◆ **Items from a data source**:
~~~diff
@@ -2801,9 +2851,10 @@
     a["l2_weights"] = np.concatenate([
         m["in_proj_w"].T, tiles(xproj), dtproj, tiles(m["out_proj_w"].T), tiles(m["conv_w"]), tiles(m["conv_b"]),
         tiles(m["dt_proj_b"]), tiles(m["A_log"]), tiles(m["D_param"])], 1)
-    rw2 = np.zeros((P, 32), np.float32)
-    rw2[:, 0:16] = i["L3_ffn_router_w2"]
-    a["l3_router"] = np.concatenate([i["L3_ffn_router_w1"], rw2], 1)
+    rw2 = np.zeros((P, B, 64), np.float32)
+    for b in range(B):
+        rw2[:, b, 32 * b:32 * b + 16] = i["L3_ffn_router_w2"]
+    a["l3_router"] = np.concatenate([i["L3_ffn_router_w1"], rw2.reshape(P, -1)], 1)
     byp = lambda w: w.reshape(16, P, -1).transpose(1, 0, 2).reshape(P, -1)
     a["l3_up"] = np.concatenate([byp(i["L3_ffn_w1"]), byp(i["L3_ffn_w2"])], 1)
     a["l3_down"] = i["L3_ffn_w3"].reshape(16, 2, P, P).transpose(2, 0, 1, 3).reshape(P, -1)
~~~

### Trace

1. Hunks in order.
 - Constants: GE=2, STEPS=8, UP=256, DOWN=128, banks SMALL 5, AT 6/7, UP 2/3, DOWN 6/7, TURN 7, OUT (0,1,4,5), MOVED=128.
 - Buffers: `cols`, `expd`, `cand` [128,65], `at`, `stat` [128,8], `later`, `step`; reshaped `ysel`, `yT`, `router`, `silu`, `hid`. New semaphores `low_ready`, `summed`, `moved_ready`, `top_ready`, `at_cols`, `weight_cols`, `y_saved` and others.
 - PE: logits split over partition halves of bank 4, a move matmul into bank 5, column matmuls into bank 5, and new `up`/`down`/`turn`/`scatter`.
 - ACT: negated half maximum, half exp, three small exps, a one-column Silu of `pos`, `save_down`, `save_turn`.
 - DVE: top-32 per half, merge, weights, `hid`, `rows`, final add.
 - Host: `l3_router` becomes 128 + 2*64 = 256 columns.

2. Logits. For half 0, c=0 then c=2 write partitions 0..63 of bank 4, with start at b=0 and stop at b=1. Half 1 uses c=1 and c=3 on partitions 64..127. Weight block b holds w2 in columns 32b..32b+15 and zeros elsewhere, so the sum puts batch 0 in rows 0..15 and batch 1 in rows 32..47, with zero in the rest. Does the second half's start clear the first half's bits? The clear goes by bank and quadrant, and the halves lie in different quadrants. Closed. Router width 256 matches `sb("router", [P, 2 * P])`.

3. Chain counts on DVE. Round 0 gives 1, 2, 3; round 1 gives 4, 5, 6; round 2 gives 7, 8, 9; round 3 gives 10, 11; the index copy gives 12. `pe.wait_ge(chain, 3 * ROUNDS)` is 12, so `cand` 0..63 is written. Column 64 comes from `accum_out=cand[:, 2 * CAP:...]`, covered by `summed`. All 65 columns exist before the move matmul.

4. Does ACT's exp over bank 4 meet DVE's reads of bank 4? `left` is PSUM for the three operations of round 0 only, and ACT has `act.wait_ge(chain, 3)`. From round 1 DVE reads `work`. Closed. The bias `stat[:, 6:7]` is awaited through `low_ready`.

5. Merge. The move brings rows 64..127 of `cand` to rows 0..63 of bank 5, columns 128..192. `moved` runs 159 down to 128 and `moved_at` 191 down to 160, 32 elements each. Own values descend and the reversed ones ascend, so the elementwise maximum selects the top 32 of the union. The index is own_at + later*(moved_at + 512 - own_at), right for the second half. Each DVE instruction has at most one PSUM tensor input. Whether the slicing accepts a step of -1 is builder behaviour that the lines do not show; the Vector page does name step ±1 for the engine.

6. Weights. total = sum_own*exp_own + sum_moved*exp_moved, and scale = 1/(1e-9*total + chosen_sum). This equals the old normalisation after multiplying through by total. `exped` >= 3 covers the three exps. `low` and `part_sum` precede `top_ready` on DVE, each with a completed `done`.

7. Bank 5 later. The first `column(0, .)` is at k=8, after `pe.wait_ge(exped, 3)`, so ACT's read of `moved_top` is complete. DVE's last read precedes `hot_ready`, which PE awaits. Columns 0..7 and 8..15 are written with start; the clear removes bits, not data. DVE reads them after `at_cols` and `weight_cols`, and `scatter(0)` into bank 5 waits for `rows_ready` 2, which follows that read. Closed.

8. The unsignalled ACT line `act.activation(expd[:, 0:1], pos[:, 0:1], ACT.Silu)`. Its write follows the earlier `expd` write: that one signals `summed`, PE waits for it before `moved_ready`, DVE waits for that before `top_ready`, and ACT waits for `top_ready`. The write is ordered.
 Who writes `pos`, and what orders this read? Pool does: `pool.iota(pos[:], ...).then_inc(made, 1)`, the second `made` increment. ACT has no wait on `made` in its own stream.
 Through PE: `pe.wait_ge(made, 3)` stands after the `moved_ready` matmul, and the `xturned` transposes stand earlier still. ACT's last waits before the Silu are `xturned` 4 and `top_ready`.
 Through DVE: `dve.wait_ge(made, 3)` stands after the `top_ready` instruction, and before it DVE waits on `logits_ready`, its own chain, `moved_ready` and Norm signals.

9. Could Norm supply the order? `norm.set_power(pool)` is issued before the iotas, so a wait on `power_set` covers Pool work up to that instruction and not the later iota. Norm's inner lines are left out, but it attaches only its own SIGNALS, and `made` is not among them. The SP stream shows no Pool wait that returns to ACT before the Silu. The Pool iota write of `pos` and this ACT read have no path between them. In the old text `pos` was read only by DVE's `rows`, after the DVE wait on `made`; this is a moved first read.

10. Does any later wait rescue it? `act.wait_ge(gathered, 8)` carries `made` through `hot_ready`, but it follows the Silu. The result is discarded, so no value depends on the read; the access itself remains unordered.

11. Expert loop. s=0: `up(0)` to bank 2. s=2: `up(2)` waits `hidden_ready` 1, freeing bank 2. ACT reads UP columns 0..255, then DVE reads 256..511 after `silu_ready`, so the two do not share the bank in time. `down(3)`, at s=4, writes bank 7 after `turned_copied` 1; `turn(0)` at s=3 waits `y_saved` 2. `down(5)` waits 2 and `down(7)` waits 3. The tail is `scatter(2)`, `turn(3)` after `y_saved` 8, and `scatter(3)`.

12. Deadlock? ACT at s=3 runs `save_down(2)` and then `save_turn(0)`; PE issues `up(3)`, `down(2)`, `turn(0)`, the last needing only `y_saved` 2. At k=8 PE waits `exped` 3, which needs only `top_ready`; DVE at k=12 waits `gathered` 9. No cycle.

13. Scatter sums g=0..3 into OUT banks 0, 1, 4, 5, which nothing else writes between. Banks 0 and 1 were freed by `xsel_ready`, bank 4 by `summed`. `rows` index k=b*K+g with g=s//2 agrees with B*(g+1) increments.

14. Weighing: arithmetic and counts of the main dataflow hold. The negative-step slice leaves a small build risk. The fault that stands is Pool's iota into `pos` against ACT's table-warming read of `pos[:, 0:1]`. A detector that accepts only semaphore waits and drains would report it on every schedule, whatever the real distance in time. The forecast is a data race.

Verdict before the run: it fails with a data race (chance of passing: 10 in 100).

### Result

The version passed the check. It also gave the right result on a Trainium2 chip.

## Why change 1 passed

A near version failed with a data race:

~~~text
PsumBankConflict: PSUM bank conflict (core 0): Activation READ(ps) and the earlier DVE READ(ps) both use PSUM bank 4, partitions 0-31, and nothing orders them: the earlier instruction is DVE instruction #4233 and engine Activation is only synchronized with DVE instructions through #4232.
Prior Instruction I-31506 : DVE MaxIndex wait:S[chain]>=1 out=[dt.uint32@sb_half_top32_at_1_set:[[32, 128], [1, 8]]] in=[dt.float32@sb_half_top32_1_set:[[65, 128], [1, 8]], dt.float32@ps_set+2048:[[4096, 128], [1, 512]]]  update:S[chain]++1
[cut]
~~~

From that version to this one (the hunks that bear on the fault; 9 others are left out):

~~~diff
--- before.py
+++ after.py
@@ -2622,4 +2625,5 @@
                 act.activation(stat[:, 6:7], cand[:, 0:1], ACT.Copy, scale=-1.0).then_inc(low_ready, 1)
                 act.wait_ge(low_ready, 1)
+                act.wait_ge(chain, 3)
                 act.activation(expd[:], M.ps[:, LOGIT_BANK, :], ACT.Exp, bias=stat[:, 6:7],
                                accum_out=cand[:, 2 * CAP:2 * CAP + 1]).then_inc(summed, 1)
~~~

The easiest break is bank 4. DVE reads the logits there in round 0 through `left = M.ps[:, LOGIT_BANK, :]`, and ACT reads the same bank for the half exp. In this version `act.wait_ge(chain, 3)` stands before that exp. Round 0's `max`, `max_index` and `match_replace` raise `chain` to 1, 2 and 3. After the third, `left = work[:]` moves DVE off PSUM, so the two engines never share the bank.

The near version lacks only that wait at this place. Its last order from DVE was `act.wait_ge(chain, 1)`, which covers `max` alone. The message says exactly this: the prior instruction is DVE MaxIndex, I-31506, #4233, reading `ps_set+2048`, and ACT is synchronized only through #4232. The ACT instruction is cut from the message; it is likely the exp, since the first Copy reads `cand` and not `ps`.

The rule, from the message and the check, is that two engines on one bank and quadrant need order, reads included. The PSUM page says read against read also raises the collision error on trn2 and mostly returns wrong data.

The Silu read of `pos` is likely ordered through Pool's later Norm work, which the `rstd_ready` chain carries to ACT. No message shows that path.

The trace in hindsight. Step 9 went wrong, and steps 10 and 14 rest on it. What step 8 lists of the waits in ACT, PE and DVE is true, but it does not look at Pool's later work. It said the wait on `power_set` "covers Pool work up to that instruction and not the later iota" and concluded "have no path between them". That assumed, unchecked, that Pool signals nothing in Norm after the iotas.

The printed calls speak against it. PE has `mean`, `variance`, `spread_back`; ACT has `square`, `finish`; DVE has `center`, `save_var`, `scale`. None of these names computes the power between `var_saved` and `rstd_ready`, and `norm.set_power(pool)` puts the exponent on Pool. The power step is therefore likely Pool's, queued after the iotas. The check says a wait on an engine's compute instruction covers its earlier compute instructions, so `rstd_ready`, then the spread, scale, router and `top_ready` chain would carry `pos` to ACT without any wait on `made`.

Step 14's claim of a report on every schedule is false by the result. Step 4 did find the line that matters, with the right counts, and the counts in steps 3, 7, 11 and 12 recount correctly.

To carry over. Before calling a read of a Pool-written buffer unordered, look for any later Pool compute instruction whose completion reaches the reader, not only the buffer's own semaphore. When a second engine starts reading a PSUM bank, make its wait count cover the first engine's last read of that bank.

◆ **Task statement**:
Where does the word "exps" occur in the records? Return every line that holds it.

◆ **Answer to this exercise**:
 - ACT: negated half maximum, half exp, three small exps, a one-column Silu of `pos`, `save_down`, `save_turn`.
6. Weights. total = sum_own*exp_own + sum_moved*exp_moved, and scale = 1/(1e-9*total + chosen_sum). This equals the old normalisation after multiplying through by total. `exped` >= 3 covers the three exps. `low` and `part_sum` precede `top_ready` on DVE, each with a completed `done`.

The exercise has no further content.